Shirley Hackel

Licensed Assoc. Real Estate Broker, Licensed Since 1980
New York Residential Specialist

Office: 654 Madison Avenue
NY, NY 10065
Phone: 212-439-5197
Mobile: 914-980-0371
Fax: 646-422-4197


MARKET PROBABILITIES AND REALITIES

By

Following is a preview of my upcoming Manhattan Market Watch to appear in the June issue of Mann Report.

Are sales prices on the verge of stabilizing? Probably yes. Is the worst behind us? Almost certainly yes. We’re about 33% down from the highs of 2007—less perhaps for mint condition apartments—with not much further to go to hit ground level, if we accept the prediction made some months ago by JPMorgan Chase of a 40% decline from peak to trough.

Speak to brokers, and they will tell you they are working harder than ever for their buyers and sellers, and it’s more challenging than ever to keep deals on track. Activity definitely is picking up which means there will be more closings in the offing, so the stats for this year’s 3rd and 4th quarters will be measurably better than those for the first half of 2009. More buyers are not only looking at apartments, but they are attending open houses in increasing numbers, making offers, sometimes even competing with multiple bidders and signing contracts.

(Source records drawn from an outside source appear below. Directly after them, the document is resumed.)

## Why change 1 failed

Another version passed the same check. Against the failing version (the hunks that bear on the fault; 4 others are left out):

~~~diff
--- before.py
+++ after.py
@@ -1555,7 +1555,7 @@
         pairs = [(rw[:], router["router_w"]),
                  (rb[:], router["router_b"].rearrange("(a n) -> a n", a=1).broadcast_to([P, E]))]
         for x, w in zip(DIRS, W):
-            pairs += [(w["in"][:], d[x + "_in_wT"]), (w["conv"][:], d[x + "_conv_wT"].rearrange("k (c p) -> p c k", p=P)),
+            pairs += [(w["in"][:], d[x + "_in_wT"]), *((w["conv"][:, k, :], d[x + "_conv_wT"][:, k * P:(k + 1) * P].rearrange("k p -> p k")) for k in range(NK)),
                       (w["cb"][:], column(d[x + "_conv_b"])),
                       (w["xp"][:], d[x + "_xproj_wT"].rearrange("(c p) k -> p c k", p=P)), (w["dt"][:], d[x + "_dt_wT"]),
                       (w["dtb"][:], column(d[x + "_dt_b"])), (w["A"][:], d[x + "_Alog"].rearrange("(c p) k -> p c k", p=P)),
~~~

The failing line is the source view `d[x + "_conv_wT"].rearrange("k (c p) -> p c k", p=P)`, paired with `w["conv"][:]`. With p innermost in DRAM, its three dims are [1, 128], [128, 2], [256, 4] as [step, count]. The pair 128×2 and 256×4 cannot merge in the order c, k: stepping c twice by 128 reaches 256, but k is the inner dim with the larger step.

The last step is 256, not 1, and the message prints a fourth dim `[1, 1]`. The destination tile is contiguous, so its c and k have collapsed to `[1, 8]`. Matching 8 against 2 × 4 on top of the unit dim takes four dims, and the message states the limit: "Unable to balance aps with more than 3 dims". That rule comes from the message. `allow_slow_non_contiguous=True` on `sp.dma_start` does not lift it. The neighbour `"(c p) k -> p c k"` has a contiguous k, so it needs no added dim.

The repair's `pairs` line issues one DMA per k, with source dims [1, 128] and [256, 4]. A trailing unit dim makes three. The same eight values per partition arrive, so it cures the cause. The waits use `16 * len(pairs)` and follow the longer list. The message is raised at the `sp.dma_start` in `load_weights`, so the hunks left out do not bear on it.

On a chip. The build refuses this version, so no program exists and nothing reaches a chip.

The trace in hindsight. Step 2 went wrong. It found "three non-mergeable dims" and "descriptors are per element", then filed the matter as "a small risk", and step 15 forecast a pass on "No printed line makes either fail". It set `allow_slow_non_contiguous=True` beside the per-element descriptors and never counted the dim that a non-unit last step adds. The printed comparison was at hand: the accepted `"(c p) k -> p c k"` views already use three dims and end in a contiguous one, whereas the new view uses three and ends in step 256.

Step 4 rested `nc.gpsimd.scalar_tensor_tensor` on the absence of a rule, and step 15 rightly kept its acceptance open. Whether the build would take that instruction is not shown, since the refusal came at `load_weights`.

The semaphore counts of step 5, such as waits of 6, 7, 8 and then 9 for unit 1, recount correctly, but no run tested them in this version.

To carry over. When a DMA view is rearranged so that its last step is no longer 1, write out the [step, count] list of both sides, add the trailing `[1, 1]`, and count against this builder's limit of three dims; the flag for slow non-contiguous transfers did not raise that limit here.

Faced with continued economic uncertainty, rising unemployment, shrinking incomes, and increasing credit card and car loan debt, foreclosures are expected to escalate however. The downturn in our market is unlikely to reverse itself quickly in the short term. Once the market stabilizes, it’s likely that a flat market will remain, and then gradually increase with modest annual appreciation. It will doubtless take several years for prices to return to 2007 levels. A similar 40% decline in real estate values occurred in the down market of 1989-1991 when early ‘89 prices were not recouped until ’95.

As the market labors to recover, some new realities are emerging.

1. In the boom years, when there was exuberance and speed in the market, the contractual financing clause all but disappeared. Today, not only is financing reappearing as a condition of the deal, but lawyers are also specifying that the deal be contingent on the funding of the loan. With changing regulations from Freddie’s Mac and Mae, the bank’s loan commitment to a borrower is no longer sacrosanct, and we’ve seen banks come up short of their commitment at closing or require a second appraisal closer to the time of closing.

2. We’re seeing more conditional approvals by co-op boards, as application reviews become more stringent. As a consequence, more and more sellers are looking for additional protection and are requiring that buyers acknowledge in a side letter addendum to the contract that they will agree to conditions imposed by the board for their approval. Since the boiler plate language of the contract states the “sale is subject to the unconditional consent of the Corporation,” buyers have a contractual right to either agree to the conditions, renegotiate with the seller because of the conditions, or walk away from the deal taking back their 10% deposit. Conditions have included the following: that a buyer proceed with all cash, or finance less than the amount specified in the contract, or provide a 3rd party guarantee for the maintenance, or require that 1-2 years of maintenance be deposited with the co-op in escrow. One attorney tells us of a seller who stepped in to assume the responsibility of an escrow deposit when the board asked, since the buyer claimed not to have family who could lend that amount. One wonders how another most recent situation will play out. Just today (5/4/09), a board asked for an appraisal in an all cash deal where the selling price was perceived as being too low.

3. The embattled economy is inflicting greater pain on condos than on co-ops. When a highly leveraged condo owner defaults, and the lender forecloses, the other condo owners must share the burden of paying those unit’s common charges. Not so in a co-op. If a shareholder is delinquent in co-op maintenance charges, the repossessing bank is required by law to pay the arrears.

4. Complaints are increasing to the Attorney General from condo purchasers who went to contract as many as two years ago who are looking either for discounts or to get out of contracts. Websites like nocondo.com are emerging to take advantage of this mostly disenfranchised group. In some instances, condo buyers have joined together in class action suits to sue sponsors for faulty construction. Attorneys see more law suits ahead, especially against projects where construction has been delayed.

5. To stimulate sales at new developments, struggling condo sponsors have been offering financing, upgrades, price cuts, and paying closing costs. Some are taking a page from car maker Hyundai’s book and providing guarantees to buyers who lose their jobs. National builders like Clayton Homes and Toll Brothers have proposed payment protection plans to lure buyers. Rockrose Development is advertising they will buy back an apartment after 5 years at 110%. In the co-op market, we’re seeing sellers who are providing short term loans as a way to bridge the gap for a buyer who needs money above the committed bank loan amount. Similarly, we are seeing sellers approaching their boards to request whether flexibility can be granted to ease established financing limits.

For purchasers who have been sitting on the sidelines, now is the time to re-enter the market. With ballooning inventory and interest rates at historic lows, there has never been a better time to buy. That’s the new reality.